Segment Start: Information

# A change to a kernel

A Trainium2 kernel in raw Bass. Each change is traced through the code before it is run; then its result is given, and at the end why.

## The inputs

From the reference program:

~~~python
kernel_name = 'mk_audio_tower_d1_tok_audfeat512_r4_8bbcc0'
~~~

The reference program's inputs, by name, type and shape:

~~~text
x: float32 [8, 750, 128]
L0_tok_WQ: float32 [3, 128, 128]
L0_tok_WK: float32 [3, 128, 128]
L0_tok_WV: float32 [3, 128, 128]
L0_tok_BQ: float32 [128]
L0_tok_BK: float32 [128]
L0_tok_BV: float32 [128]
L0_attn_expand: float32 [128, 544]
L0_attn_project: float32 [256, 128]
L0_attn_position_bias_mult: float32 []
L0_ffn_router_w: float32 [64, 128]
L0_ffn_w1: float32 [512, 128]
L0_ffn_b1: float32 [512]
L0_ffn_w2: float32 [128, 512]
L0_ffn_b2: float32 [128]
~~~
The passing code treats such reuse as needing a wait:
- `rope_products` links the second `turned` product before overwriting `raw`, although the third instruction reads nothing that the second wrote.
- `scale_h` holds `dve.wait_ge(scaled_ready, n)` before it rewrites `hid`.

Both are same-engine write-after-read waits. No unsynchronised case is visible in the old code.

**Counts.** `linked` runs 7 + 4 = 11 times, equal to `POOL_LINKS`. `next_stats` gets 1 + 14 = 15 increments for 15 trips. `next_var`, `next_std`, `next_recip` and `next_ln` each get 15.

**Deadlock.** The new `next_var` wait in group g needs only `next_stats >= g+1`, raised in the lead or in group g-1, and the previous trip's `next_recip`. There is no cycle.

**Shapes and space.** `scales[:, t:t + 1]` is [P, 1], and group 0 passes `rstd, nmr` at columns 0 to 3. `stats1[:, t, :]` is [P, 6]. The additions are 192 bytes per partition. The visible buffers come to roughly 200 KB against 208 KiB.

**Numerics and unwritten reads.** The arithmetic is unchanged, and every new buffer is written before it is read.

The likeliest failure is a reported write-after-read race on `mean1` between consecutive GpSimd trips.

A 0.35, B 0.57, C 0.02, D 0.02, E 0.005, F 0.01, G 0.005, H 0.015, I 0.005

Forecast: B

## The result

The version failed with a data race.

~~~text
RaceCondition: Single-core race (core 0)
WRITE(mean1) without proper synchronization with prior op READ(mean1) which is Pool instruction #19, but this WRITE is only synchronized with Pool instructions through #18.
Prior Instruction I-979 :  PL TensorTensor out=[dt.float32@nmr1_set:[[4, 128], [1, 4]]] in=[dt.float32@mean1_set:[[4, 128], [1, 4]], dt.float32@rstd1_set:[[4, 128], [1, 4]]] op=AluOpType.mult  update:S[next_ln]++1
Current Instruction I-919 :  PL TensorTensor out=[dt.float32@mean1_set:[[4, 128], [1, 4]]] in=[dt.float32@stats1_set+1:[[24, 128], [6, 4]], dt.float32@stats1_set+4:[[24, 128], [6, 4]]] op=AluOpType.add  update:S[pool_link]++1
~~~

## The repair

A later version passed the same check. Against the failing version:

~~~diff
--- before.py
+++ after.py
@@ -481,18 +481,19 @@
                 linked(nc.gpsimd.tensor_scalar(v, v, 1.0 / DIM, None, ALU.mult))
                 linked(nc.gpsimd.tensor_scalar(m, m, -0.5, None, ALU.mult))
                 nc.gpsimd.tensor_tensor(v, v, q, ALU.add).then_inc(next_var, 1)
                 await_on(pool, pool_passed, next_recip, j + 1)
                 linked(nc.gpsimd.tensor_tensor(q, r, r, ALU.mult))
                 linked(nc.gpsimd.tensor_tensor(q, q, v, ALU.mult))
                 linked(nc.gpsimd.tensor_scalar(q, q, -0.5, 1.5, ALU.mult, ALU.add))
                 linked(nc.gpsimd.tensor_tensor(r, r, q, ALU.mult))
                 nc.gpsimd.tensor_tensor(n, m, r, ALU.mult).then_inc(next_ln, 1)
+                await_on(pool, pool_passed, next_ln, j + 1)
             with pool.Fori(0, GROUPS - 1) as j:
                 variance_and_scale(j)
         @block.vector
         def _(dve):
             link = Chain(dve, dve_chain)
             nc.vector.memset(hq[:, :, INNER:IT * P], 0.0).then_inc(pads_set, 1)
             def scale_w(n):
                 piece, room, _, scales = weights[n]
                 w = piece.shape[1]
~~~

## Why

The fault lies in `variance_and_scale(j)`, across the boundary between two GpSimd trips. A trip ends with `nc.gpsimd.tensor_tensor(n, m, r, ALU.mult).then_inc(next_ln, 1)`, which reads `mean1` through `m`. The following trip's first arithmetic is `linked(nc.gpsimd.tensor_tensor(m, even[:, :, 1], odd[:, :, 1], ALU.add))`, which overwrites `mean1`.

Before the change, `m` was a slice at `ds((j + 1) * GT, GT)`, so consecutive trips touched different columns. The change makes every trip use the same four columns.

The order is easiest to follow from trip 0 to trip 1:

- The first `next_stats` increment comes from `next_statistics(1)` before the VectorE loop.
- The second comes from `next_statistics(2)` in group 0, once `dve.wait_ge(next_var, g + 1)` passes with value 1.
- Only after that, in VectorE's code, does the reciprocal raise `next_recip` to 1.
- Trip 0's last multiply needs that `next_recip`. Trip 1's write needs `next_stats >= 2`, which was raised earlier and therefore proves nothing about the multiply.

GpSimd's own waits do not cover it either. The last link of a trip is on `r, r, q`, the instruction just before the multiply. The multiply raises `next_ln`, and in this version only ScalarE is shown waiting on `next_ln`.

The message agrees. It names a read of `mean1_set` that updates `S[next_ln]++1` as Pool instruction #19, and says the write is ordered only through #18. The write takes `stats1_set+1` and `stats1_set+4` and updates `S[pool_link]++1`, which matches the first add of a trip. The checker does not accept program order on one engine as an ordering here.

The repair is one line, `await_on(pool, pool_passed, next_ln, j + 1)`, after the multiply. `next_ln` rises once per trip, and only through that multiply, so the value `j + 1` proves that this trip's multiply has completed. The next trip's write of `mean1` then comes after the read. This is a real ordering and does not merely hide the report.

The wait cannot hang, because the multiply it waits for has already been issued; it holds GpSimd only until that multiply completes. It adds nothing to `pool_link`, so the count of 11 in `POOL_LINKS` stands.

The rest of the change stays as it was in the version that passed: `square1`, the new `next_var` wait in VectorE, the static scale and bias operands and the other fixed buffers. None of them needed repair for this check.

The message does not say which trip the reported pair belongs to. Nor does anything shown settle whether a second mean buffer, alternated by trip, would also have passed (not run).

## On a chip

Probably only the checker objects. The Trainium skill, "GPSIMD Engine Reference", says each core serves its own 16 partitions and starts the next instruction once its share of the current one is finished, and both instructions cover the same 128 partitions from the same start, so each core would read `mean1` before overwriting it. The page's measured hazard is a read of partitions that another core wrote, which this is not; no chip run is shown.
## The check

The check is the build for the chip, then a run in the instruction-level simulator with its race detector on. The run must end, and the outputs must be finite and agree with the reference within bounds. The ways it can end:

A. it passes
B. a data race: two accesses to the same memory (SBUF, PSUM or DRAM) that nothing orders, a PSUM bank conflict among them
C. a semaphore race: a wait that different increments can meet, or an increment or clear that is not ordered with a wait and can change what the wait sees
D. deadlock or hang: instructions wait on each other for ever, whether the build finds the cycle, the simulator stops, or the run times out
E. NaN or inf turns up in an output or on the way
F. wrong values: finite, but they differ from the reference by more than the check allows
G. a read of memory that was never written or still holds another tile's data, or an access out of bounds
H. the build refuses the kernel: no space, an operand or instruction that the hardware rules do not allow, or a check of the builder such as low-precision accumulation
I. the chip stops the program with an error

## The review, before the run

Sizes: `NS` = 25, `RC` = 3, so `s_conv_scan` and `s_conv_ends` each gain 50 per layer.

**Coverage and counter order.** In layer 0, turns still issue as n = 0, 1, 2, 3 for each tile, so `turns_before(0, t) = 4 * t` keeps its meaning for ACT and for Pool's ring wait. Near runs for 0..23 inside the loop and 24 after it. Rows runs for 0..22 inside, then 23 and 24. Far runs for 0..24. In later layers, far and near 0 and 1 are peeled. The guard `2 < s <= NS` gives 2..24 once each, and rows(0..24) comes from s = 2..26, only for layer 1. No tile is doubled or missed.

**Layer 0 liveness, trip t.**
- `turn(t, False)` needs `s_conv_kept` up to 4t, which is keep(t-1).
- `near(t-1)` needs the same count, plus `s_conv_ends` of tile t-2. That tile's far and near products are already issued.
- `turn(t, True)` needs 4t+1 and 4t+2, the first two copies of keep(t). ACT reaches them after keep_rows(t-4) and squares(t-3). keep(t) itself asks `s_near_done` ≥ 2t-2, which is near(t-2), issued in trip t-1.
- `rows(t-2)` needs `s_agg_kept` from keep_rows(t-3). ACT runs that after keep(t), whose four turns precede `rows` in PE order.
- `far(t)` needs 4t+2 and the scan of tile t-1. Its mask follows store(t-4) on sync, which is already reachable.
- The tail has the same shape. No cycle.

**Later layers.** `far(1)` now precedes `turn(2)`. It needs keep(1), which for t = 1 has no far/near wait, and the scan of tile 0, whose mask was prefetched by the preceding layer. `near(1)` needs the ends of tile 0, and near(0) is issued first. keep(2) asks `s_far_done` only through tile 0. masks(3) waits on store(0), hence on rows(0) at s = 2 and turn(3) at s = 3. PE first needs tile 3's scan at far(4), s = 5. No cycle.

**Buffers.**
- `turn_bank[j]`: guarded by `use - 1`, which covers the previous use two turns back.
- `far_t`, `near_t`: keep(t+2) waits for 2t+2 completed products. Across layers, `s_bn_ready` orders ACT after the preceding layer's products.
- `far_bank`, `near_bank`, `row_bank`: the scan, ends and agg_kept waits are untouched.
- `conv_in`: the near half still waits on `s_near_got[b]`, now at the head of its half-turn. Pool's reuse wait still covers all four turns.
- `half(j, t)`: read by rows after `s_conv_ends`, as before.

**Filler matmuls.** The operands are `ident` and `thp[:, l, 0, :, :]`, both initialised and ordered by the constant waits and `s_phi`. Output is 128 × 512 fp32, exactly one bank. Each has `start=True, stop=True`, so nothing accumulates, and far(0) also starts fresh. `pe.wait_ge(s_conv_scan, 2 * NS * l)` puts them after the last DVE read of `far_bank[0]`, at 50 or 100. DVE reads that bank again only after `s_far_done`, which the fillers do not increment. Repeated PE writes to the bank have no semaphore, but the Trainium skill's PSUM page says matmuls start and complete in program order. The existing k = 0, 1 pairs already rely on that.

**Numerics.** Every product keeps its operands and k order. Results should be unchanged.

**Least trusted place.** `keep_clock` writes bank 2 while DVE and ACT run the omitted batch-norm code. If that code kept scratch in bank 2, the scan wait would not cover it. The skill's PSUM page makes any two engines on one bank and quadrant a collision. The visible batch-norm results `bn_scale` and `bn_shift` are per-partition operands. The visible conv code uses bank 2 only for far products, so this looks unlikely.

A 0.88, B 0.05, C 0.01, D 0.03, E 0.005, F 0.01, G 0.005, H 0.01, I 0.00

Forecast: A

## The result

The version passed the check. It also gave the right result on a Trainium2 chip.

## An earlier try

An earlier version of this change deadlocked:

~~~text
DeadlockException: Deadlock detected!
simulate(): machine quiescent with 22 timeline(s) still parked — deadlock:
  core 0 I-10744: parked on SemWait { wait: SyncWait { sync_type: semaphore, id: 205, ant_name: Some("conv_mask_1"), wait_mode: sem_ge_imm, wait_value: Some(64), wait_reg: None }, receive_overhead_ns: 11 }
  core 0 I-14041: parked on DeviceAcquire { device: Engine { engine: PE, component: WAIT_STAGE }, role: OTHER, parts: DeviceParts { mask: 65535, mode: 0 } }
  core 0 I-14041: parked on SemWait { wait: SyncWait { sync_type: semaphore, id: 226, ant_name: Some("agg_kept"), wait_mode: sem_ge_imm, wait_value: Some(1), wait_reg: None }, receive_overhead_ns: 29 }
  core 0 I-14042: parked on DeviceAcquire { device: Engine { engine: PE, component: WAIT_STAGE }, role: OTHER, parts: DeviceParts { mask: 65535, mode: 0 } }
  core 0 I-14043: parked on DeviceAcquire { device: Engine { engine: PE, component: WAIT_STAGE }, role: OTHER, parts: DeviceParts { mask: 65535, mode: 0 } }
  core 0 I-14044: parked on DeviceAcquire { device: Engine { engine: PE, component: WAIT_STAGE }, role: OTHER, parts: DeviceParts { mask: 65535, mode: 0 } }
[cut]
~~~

Segment End: Information

* **What you will do**:
Return nothing but the lines from the top of the records above through the line that has "Both are same-engine". Keep each one exact.

* **Finished exercise**:
# A change to a kernel

A Trainium2 kernel in raw Bass. Each change is traced through the code before it is run; then its result is given, and at the end why.

## The inputs

From the reference program:

~~~python
kernel_name = 'mk_audio_tower_d1_tok_audfeat512_r4_8bbcc0'
~~~

The reference program's inputs, by name, type and shape:

~~~text
x: float32 [8, 750, 128]
L0_tok_WQ: float32 [3, 128, 128]
L0_tok_WK: float32 [3, 128, 128]
L0_tok_WV: float32 [3, 128, 128]
L0_tok_BQ: float32 [128]
L0_tok_BK: float32 [128]
L0_tok_BV: float32 [128]
L0_attn_expand: float32 [128, 544]
L0_attn_project: float32 [256, 128]
L0_attn_position_bias_mult: float32 []
L0_ffn_router_w: float32 [64, 128]
L0_ffn_w1: float32 [512, 128]
L0_ffn_b1: float32 [512]
L0_ffn_w2: float32 [128, 512]
L0_ffn_b2: float32 [128]
~~~
The passing code treats such reuse as needing a wait:
- `rope_products` links the second `turned` product before overwriting `raw`, although the third instruction reads nothing that the second wrote.
- `scale_h` holds `dve.wait_ge(scaled_ready, n)` before it rewrites `hid`.

Both are same-engine write-after-read waits. No unsynchronised case is visible in the old code.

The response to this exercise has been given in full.